Note: This information pertains to the 2016 plan year. For 2017 information, visit Health savings accounts (HSAs): Overview.
Do I need to name a beneficiary for my HSA?
Yes. You are required to name a beneficiary for your HSA.
How do I designate or change a beneficiary on my HSA?
Note: Before you begin, make sure you have your beneficiary's Social Security number and date of birth, as you will need that information to complete this section.
To designate or change a beneficiary on your account:
- Log on to http://healthsavings.com/login/ with your username and password.
- Go to the Profile menu.
- Click My Profile.
- Click Beneficiaries.
- Click Add Beneficiary.
- Enter your beneficiary's information, then click Save Beneficiary.

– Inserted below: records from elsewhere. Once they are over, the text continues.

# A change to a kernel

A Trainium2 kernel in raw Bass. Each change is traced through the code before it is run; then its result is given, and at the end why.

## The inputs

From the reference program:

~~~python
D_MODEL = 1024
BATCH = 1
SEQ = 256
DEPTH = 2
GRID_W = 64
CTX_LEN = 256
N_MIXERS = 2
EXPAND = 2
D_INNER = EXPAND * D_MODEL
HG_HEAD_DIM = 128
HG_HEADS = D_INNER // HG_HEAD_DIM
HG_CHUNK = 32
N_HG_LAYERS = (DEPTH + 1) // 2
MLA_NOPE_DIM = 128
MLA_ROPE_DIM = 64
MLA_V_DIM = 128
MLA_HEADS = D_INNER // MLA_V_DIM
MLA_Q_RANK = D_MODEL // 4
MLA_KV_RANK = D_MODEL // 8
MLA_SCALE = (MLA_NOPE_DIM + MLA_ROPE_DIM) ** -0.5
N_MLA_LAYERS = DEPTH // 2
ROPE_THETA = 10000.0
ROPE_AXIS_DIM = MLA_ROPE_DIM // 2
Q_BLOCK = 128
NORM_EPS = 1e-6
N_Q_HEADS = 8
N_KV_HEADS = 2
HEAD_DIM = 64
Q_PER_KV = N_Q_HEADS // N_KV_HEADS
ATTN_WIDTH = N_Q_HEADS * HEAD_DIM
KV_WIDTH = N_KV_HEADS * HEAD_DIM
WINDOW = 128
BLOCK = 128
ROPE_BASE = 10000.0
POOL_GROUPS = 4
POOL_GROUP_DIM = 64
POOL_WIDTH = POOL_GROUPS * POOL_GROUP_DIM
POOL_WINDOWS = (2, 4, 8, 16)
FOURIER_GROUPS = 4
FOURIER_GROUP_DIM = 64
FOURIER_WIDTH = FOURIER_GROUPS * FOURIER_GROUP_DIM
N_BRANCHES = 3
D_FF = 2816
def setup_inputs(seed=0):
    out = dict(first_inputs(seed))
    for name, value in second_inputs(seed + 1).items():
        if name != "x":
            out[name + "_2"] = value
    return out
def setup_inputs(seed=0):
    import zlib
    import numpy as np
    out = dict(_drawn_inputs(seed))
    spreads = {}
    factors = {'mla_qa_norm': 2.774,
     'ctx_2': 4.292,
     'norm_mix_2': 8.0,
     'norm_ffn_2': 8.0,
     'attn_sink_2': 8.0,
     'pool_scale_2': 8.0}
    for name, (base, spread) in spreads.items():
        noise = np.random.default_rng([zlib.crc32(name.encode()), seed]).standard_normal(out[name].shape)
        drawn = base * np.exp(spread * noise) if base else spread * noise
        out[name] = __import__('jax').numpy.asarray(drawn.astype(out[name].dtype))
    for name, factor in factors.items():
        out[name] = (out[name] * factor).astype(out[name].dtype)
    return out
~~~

If you prefer, you may download the Designation of Beneficiaries Form under Take Action. Please complete and return to the address specified on the form.

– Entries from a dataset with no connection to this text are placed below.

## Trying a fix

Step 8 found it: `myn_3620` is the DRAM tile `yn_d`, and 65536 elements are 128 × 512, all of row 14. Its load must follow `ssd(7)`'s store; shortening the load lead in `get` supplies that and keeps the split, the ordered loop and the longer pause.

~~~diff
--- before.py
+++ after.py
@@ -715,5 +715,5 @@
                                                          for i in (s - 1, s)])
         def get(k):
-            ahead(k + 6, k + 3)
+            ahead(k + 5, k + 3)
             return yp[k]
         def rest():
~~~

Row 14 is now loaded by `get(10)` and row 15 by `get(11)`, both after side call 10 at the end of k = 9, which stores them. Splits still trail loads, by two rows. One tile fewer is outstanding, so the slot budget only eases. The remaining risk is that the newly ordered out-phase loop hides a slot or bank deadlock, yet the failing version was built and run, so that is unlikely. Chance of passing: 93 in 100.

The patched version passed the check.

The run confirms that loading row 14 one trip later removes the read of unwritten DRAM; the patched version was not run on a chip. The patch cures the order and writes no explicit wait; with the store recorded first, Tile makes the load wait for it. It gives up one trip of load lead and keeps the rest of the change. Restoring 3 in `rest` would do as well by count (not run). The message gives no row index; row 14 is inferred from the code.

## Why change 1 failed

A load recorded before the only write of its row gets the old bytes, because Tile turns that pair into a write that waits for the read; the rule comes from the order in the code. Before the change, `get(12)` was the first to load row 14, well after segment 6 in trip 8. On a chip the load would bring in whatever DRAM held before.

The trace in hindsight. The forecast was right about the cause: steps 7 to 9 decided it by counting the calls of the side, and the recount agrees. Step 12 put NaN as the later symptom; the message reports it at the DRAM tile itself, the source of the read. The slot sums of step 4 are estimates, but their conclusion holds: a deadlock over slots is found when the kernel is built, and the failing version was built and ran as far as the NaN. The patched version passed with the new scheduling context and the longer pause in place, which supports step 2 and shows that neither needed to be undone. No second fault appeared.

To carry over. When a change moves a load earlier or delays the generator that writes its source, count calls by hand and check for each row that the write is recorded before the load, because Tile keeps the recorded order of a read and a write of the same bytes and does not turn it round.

Note:If you wish to designate someone other than your spouse as your primary beneficiary and you live in a common law, community property, or marital property state, you will need to complete the Spousal Consent section when you submit your Designation of Beneficiaries Form.
Do I need to make primary and contingent beneficiary designations?

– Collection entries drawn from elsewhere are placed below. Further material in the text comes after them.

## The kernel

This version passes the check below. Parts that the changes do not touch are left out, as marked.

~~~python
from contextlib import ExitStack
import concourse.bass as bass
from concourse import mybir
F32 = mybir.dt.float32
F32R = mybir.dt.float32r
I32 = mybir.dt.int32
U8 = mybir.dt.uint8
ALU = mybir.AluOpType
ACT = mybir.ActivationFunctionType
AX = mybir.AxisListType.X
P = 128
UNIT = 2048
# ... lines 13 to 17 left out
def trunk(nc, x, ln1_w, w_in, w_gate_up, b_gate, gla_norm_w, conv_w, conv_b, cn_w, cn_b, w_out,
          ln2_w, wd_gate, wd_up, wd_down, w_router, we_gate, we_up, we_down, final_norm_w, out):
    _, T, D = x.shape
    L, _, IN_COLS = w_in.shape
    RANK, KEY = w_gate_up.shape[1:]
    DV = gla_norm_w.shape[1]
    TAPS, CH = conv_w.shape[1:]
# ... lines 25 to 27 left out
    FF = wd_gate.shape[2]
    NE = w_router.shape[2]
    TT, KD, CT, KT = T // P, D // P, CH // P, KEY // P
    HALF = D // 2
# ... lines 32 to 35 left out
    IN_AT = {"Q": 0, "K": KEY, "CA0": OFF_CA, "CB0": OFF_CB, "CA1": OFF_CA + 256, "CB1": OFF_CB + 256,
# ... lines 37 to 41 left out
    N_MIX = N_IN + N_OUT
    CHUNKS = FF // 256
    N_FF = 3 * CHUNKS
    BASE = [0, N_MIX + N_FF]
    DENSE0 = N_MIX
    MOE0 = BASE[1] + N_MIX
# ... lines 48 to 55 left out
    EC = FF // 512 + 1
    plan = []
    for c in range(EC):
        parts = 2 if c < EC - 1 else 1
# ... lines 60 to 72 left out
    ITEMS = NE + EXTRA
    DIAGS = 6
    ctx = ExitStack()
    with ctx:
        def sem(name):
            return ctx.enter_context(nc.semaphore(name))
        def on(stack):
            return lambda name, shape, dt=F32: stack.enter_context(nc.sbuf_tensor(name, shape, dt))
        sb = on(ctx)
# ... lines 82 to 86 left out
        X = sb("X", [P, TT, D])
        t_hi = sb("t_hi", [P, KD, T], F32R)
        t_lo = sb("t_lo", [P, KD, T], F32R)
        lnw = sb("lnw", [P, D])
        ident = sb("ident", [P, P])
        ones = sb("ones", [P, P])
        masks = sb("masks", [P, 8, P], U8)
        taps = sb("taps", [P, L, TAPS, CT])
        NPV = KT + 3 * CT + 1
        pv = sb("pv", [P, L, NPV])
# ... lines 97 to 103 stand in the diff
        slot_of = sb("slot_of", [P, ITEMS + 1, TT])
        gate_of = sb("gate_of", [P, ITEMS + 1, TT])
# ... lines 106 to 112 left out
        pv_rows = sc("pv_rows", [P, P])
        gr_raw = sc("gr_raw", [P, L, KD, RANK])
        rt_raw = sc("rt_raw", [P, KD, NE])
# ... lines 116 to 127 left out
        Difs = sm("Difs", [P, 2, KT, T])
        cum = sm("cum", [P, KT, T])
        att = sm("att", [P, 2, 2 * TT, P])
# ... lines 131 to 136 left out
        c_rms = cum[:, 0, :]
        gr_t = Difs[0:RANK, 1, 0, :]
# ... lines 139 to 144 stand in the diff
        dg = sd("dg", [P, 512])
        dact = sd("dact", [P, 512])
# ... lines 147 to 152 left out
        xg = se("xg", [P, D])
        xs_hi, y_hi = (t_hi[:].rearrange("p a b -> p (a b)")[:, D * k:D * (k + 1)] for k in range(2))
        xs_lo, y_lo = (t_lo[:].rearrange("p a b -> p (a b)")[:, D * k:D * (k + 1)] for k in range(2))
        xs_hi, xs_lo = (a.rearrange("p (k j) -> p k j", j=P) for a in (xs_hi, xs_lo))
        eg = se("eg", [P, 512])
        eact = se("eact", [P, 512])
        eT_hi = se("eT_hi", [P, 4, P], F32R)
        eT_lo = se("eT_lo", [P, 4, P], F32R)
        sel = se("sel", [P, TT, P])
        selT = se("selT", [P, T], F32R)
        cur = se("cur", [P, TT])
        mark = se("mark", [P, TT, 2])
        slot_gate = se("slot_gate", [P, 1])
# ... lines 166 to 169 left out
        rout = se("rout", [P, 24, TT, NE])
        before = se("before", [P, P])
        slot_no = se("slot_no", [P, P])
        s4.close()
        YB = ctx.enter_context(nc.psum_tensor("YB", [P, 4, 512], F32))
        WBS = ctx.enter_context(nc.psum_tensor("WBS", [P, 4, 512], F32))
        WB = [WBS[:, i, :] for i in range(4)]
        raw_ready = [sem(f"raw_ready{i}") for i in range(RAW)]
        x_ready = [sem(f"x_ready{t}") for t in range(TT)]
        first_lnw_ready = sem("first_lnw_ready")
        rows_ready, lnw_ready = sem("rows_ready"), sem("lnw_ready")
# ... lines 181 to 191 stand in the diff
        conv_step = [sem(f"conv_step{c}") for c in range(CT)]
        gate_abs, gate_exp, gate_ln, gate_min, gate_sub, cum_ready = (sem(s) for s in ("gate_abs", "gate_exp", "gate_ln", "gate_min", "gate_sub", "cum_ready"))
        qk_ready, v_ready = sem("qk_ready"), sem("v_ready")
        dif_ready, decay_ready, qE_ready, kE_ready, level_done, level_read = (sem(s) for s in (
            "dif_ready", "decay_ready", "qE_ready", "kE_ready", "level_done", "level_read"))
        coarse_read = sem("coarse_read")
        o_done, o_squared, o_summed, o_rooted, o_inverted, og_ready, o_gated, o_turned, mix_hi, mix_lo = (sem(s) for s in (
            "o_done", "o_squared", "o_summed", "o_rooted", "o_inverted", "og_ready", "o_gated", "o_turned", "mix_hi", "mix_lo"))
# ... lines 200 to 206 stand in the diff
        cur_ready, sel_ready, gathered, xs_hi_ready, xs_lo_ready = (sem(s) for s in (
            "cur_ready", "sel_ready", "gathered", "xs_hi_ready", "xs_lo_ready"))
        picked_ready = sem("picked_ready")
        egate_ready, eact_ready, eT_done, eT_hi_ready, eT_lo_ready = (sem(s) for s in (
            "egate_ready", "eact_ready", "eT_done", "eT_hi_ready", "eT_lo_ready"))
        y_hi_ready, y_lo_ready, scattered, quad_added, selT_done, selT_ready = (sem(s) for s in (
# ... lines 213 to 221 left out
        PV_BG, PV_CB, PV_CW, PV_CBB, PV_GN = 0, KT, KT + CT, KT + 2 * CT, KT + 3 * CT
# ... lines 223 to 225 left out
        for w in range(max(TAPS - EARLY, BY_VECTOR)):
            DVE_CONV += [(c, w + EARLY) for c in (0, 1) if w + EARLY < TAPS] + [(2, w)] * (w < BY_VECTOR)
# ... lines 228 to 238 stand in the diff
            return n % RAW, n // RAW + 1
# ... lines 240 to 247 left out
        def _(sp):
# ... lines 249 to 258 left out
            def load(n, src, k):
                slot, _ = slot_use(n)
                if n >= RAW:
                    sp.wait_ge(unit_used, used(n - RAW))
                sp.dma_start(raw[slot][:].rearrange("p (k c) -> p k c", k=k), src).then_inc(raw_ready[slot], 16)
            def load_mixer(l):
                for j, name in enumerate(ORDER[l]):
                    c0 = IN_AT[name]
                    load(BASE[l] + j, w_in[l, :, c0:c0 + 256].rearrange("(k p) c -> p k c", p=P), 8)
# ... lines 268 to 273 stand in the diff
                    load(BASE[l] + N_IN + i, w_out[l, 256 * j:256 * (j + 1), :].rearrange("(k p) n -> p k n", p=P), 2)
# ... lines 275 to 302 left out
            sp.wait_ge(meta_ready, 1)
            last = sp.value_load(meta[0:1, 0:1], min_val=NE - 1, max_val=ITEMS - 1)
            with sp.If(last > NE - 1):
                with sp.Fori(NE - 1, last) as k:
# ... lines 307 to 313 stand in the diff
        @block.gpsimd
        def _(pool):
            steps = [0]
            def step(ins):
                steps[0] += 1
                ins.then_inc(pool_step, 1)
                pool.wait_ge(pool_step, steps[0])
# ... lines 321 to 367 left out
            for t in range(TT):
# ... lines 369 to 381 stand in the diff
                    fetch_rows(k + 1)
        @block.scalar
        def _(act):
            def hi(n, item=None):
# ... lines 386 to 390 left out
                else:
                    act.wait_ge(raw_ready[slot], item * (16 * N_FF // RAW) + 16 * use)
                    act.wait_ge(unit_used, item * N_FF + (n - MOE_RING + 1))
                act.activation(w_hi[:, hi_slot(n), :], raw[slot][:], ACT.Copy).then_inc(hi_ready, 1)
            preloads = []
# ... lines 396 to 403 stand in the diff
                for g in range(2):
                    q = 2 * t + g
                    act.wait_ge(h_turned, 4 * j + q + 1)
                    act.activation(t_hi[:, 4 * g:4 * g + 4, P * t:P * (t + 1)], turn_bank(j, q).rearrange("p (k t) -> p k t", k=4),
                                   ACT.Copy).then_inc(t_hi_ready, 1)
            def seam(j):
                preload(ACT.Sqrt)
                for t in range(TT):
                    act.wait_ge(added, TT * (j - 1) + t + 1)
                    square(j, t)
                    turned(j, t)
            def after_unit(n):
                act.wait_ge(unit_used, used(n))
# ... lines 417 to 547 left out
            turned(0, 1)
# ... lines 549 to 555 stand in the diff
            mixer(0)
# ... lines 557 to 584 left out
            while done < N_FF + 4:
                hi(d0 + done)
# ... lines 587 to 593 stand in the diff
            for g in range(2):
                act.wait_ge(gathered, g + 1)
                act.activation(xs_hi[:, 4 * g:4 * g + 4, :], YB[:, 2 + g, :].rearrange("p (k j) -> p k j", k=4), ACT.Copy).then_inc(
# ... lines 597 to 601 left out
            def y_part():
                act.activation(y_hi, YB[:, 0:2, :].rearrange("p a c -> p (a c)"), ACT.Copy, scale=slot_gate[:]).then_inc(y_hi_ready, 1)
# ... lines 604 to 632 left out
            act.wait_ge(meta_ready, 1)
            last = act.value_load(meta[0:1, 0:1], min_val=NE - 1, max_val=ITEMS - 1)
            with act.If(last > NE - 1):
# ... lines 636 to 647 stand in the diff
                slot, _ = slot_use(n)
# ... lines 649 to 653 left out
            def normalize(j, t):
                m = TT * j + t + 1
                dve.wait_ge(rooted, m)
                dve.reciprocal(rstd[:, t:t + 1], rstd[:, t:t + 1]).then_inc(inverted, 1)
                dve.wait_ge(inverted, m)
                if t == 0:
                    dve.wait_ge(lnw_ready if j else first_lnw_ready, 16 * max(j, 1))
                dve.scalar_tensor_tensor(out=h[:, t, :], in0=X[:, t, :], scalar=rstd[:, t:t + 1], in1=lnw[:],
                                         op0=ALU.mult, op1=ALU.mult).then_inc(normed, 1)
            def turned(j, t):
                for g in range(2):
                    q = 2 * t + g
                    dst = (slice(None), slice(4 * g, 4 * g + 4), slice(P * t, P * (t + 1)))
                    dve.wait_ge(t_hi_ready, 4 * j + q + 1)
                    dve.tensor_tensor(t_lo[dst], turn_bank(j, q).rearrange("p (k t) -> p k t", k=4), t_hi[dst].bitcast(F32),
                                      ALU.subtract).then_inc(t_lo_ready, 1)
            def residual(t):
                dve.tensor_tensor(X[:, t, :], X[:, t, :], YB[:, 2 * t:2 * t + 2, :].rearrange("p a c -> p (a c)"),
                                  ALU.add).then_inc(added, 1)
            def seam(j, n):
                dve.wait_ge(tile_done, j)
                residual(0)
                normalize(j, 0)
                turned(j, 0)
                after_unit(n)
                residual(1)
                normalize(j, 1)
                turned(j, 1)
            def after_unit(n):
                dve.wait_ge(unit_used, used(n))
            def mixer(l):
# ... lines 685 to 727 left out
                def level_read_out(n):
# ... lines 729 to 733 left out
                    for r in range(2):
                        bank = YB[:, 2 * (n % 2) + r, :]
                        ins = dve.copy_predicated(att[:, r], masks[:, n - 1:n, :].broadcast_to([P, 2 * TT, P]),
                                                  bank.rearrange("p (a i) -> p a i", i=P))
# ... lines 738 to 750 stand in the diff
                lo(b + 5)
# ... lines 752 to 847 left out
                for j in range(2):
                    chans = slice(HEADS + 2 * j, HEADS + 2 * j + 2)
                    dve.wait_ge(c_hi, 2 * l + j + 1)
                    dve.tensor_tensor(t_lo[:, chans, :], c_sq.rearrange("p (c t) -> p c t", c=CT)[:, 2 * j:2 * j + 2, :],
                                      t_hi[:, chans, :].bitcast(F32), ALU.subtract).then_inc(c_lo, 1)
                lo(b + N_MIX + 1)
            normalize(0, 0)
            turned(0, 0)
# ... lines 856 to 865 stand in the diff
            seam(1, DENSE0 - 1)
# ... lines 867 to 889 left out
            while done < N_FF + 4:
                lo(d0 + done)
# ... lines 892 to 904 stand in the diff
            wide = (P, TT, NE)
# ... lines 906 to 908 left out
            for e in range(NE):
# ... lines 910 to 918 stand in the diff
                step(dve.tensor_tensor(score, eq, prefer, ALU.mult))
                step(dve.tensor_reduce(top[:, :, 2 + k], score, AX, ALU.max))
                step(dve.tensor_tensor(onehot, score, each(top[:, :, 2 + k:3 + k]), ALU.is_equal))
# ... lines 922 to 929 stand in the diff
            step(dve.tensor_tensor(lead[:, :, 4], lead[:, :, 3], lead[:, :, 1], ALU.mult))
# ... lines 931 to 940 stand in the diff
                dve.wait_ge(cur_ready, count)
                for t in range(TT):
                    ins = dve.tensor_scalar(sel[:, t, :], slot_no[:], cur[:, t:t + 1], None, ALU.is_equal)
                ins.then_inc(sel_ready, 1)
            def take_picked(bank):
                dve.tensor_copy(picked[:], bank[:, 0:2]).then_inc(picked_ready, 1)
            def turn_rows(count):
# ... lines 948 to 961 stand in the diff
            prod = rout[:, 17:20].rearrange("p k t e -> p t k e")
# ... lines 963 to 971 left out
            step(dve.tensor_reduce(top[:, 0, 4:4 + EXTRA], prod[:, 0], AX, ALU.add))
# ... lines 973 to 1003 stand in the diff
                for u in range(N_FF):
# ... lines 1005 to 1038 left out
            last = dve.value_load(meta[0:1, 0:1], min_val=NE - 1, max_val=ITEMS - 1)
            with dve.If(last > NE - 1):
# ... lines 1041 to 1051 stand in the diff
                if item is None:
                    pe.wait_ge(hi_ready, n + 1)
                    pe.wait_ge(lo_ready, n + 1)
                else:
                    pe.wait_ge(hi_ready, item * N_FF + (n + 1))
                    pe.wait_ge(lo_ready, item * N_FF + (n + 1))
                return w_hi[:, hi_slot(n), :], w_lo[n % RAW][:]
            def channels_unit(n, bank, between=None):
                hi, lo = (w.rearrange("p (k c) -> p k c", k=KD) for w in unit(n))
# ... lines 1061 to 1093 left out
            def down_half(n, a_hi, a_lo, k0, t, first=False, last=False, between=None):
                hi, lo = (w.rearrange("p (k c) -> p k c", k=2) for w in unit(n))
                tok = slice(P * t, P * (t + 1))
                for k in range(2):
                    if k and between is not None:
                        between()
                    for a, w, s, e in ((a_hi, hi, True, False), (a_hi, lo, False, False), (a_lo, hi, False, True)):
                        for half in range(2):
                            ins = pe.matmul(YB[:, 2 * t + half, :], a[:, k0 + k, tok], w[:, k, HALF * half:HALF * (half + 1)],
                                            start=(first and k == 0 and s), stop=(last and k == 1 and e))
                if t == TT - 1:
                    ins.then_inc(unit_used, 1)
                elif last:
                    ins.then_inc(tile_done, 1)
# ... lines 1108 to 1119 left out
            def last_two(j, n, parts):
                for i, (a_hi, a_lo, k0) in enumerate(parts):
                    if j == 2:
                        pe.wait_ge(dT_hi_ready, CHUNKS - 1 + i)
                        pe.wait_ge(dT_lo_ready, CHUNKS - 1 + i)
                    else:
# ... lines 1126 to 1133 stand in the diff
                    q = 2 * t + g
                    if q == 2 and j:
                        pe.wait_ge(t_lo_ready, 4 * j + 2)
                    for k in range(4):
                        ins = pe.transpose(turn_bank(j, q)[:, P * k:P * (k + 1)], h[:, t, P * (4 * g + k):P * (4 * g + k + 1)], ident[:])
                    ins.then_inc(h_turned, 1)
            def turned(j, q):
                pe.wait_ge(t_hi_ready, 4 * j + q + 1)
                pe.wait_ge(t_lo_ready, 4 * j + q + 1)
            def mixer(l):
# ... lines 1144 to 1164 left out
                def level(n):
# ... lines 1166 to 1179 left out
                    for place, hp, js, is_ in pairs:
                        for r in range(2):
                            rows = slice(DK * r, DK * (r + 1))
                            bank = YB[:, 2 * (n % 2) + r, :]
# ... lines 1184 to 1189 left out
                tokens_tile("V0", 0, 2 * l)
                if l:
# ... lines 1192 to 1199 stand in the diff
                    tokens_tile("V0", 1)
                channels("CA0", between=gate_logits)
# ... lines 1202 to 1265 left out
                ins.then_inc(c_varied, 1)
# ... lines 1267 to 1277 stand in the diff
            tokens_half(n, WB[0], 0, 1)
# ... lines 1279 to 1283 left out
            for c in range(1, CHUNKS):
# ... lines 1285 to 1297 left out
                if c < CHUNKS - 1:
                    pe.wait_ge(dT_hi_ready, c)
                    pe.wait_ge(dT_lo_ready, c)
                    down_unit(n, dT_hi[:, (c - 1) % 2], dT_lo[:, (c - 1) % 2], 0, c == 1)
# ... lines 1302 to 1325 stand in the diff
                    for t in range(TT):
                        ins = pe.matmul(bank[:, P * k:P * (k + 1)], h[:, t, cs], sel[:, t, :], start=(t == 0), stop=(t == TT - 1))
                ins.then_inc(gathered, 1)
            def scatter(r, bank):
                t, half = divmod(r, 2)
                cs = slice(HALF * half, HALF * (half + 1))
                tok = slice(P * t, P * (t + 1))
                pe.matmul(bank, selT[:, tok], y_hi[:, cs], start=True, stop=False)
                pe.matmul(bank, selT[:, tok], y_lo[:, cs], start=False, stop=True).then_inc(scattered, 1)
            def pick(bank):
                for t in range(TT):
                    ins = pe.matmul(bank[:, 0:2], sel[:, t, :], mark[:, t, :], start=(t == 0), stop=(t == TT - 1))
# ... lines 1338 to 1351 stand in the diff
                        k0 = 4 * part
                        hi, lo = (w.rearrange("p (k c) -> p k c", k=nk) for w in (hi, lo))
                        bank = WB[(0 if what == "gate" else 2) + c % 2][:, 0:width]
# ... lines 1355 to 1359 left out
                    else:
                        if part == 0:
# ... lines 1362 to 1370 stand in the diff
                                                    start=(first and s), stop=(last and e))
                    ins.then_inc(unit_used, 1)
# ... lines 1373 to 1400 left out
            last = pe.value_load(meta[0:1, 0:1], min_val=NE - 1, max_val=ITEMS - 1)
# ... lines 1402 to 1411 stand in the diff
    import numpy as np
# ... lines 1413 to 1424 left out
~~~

You should name both a primary and a contingent beneficiary.
- The primary beneficiary will receive 100% of your account balance upon your death.
- The contingent beneficiary will receive the account balance if the primary beneficiary predeceases you.
You can name more than one person as your primary beneficiary and more than one person as your contingent beneficiary. If you name more than one person, indicate the specific whole-number percentage of your balance to be paid to each beneficiary.
Note: Make sure your allocation percentages (for primary and for contingent) each total 100%.
How often should I review my beneficiary designations?
You should review and update your beneficiary designations periodically, particularly when you experience a major life event such as a birth, marriage, divorce, or death in the family.
Am I required to list my spouse as the beneficiary if I am married?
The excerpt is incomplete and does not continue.